Another possibility studied is the search for preventive strategies: the controlled study STEPP27 compared the use of treatment when therapy was started or once toxicity was displayed. There was a 50% reduction in the incidence of adverse moderate/severe (Grade 2 or higher) in those receiving preventive treatment.5

There are several treatment strategies currently being studied in clinical trials. After conducting a randomised, double-blind, placebo-controlled study, Scope et al. suggested that prophylactic treatment with oral minocycline once a day reduced the occurrence of moderate/severe cases, whereas the topical application of tazarotene had no clinical benefit for any of these patients.28 Subsequently, a randomised, placebo-controlled, double-blind study was published, which concluded that oral tetracycline treatment twice daily did not prevent the eruption from developing, but reduced the occurrence of severe cases.29 Other treatment options for prevention or treatment9 are currently being studied, based on the mechanism of occurrence of skin toxicity, such as the topical application of menadione twice daily.

Randomised studies are needed to support prophylactic treatment in these patients and to establish a standard evidence-based treatment.

The main limitation of this study is its retrospective nature, which in our case introduced information bias due to incomplete filling of medical records, especially for adverse events considered to be less well-known or serious. However, information on the skin toxicity of cetuximab in clinical practice was provided.

In conclusion, this cetuximab safety profile study shows that skin type adverse effects are common and present a predictable pattern of occurrence, as described in other studies. Knowing the high incidence of skin toxicity secondary to treatment with cetuximab and the symptom onset profile helps us predict these cutaneous manifestations, monitor them and treat them early.

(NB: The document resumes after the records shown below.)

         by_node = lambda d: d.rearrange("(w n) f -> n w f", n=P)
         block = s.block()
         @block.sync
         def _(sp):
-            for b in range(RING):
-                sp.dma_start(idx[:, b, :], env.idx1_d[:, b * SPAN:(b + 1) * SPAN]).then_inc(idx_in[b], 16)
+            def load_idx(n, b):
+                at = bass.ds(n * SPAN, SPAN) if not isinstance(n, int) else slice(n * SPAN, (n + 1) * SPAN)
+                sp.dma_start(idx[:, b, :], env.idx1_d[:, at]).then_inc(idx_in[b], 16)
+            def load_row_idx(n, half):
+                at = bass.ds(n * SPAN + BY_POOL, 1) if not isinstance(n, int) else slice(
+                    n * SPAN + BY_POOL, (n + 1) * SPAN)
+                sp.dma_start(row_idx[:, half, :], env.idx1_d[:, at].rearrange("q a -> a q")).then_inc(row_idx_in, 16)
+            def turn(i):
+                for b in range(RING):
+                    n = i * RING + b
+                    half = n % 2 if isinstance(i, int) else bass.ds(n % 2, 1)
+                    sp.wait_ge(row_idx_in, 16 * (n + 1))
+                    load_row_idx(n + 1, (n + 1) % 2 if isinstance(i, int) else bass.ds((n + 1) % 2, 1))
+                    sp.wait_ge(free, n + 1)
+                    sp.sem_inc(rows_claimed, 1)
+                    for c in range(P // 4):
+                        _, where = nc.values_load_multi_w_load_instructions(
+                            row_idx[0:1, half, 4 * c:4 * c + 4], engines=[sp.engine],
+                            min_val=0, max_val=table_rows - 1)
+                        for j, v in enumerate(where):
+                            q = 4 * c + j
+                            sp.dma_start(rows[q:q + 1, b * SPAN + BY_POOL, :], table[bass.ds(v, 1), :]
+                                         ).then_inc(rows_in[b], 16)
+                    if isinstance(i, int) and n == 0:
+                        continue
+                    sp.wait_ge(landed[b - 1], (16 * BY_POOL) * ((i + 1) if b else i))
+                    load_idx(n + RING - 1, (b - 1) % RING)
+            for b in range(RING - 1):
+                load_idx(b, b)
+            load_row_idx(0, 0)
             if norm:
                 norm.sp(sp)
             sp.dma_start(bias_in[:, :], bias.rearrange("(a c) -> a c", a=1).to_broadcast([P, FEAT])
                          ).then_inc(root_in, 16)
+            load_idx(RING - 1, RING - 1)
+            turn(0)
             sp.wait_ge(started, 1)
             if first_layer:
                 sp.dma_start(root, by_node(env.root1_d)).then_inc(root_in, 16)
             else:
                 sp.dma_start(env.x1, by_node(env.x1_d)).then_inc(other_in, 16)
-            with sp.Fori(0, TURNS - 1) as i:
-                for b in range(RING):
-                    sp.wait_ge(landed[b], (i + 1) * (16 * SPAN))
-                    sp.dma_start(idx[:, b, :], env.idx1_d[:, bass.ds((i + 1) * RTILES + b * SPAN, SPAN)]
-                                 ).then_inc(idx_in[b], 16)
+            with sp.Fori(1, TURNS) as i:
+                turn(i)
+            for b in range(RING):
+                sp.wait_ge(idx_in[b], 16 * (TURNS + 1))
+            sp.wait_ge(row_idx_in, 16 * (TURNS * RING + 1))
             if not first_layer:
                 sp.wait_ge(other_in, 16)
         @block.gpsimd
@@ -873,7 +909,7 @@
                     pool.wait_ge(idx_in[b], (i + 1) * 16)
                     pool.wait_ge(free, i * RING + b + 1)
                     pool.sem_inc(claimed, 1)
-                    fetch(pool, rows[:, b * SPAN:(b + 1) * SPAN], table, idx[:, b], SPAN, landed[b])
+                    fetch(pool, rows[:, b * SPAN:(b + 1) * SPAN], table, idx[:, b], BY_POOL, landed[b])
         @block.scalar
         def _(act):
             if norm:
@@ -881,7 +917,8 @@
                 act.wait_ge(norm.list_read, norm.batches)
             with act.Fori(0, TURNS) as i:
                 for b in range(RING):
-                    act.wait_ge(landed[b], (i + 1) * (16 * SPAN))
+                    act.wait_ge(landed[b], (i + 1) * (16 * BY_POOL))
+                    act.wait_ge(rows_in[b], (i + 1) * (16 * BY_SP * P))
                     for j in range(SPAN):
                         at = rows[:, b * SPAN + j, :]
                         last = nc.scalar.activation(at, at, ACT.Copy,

The consensus from a number of sources points to the importance of active care by a multidisciplinary team in treating these adverse effects, due to the significant consequences of compliance and, therefore, the efficacy of the therapy. It is very important to monitor these patients to prevent dose reduction or treatment interruption. An appropriate treatment programme based on the grade of the exanthema should be established, which limits the incidence of severe adverse effects and improves tolerability. Patients must be well informed through good pharmaceutical care, with prompt recognition of symptoms and treatment of injuries as quickly as possible, which will encourage greater compliance and, ultimately, an improved quality of life for the patient.

The authors declare they have no conflicts of interest.